Re: Please ignore cyclists, especially when they are telling you to ignore cyclists...

From:

Matthew Page <[log in to unmask]>

Reply-To:

Cycling and Society Research Group discussion list <[log in to unmask]>

Date:

Fri, 9 Sep 2011 16:18:24 +0100

Content-Type:

text/plain

Parts/Attachments:

Parts/Attachments

text/plain (37 lines)

I don't have as much experience as Paul, but to his list of factors (the relative ease, convenience and enjoyability of car use) I'd add a few that people are sometimes less willing to admit to:

 - The perceived low status of cyclists
 - The image of cyclists as odd/nonconformist/difficult
 - Physical laziness

Matthew


Matthew Page

-----Original Message-----
From: Cycling and Society Research Group discussion list [mailto:[log in to unmask]] On Behalf Of Paul Rosen
Sent: 09 September 2011 11:40
To: [log in to unmask]
Subject: Re: Please ignore cyclists, especially when they are telling you to ignore cyclists...

I started writing this first thing this morning, and it's been interesting watching the debate develop since I began to work out what I wanted to say.  John M, I think your comments on different types of users/non-users and owners/non-owners of bicycles are very pertinent to the question of how to change things.  I interviewed c100  bike owners 
10+ years ago about their travel choices - most of them driving to work
for much of the time, though we skewed the sample a bit towards workplaces where cycling was supported institutionally and culturally.  
We deliberately only spoke with people who owned a bike so as to overcome the problem that starting to cycle would be a bigger step change for those who would have to consciously make that purchase decision first.

Aside from that aspect, what isn't commented on in the new research report/debate is the degree to which you can treat non-cyclists' reasons for not cycling at face value, and assume that removal of the barriers they claim prevent them from cycling would straightforwardly solve the problem and lead them to immediately start cycling.

I was persuaded by the way people responded in my research that the majority of explanations for why they didn't cycle were simply rationalisations of the fact that it was easier, more convenient, even more enjoyable to use other means (mainly car), compounded by various other factors such as journey distance, complexity of trips involving 
other family members, etc.   When people claimed that helmet hair, messy 
clothing, sweatiness and lack of showers at work, poor parking facilities etc were the reason for not cycling, I saw no evidence that if you overcame each if these barriers one by one it would result in behaviour change.

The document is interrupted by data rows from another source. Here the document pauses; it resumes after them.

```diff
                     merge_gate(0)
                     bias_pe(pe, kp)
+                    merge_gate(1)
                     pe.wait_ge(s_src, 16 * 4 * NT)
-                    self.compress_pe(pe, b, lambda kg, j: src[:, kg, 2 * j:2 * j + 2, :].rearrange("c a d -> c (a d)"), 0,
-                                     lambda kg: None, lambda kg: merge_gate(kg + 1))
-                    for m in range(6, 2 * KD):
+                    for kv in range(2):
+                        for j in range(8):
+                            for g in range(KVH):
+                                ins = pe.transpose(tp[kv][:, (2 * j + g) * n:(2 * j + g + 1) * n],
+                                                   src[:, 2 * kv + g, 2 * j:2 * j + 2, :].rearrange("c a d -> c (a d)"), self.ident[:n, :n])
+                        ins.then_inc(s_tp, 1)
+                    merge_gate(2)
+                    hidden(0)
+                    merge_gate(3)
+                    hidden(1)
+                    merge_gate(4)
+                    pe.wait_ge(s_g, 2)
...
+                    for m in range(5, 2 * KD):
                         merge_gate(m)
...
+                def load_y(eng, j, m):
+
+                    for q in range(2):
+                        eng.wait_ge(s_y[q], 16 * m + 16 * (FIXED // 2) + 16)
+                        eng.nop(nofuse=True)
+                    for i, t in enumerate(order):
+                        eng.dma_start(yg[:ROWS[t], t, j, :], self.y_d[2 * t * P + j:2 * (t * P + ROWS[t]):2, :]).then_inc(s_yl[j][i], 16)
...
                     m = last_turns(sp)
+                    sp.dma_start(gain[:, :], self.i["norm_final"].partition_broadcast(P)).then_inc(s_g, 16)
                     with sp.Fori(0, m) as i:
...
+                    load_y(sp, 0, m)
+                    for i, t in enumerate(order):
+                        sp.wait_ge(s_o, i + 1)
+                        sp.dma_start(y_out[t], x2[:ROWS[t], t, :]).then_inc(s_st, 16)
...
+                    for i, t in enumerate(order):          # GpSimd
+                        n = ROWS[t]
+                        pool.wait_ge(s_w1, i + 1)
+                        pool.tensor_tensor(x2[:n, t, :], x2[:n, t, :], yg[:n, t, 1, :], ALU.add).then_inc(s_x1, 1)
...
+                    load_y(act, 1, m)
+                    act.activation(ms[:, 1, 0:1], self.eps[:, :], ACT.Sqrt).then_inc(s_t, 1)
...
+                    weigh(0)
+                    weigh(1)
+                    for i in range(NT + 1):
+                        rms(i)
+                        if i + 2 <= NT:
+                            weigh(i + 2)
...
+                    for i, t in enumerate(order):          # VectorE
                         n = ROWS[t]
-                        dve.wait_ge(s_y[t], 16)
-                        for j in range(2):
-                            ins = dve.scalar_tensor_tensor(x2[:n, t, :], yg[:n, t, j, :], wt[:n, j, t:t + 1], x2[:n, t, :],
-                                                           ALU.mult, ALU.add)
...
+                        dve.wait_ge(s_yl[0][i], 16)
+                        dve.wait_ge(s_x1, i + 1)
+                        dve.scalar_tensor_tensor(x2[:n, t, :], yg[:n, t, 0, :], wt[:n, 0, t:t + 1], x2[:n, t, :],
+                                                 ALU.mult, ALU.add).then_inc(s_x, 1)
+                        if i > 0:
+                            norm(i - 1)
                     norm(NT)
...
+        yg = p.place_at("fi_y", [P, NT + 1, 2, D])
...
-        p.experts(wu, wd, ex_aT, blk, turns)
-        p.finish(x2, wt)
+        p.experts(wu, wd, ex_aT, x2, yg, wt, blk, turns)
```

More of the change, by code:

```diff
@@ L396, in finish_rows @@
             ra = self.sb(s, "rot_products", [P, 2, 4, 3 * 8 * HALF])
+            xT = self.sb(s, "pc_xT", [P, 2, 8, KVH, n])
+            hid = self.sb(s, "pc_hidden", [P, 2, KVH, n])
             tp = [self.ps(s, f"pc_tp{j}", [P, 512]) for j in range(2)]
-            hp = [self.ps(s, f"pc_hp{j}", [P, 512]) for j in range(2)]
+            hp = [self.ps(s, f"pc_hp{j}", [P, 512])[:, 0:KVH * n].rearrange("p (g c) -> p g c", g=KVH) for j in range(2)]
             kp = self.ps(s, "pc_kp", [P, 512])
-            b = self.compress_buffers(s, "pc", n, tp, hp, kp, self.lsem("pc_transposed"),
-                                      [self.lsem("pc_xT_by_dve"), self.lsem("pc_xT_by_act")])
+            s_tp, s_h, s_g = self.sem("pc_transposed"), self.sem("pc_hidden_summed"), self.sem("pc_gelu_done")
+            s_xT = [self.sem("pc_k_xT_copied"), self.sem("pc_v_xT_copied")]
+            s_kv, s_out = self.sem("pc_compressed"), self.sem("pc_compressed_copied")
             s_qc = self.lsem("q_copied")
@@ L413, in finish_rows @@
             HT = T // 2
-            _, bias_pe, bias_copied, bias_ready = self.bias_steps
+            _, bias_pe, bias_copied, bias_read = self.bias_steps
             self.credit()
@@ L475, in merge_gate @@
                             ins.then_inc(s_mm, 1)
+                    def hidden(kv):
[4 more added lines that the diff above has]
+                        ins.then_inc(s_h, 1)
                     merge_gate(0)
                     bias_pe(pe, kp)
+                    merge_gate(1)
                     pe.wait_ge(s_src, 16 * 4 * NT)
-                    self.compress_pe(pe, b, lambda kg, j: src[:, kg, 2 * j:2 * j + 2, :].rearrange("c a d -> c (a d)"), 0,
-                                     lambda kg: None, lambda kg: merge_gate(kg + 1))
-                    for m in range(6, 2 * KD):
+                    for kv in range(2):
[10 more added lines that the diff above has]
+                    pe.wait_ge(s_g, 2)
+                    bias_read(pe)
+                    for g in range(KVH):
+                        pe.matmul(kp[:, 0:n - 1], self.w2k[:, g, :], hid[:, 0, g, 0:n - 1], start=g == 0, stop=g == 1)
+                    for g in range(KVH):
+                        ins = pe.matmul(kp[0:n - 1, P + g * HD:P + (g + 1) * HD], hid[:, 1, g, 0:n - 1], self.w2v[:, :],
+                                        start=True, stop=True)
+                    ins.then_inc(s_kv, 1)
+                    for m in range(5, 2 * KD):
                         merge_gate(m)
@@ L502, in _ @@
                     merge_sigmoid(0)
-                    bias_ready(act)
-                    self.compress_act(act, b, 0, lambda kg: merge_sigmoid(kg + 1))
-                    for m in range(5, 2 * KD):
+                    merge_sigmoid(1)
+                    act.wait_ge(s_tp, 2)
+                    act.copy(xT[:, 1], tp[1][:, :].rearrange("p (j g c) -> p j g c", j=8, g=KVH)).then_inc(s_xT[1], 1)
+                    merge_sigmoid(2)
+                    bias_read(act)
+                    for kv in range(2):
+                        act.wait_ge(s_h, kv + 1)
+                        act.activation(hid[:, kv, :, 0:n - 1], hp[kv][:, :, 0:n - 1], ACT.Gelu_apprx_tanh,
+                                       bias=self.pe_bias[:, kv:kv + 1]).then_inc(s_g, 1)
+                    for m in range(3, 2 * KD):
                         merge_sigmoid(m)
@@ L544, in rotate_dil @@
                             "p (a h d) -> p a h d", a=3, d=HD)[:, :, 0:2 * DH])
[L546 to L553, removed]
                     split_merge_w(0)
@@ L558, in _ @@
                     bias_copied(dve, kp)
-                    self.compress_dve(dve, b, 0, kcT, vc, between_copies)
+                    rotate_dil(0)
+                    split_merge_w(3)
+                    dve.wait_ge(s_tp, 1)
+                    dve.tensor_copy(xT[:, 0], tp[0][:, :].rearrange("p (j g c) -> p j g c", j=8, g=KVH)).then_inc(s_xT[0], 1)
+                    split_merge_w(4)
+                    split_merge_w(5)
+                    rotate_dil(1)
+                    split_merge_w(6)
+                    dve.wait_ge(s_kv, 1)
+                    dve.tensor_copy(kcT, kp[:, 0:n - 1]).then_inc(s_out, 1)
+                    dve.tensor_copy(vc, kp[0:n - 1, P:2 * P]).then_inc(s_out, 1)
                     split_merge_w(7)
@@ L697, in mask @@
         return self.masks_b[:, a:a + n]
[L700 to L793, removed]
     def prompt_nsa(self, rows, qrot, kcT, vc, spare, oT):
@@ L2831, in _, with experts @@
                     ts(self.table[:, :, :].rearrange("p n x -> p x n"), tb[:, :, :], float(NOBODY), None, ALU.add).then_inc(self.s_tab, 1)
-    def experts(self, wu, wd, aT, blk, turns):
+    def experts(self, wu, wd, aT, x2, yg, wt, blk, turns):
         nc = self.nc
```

Rather, a new barrier would be likely to then pop up to explain their lack of cycling.

Ease, convenience and enjoyability were the same benefits that explained the behaviour of those who mainly cycled to work, too, which led me to see social marketing as the model that cycling promotion needs to adopt, rather than planning and environmentalism - i.e. it's necessary to sell the benefits of cycling to those who currently only see those benefits in driving.  There may be things about the experience of cycling that are needed to change in order to demonstrate and reinforce those benefits - which is where the arguments then kick in about what those things are.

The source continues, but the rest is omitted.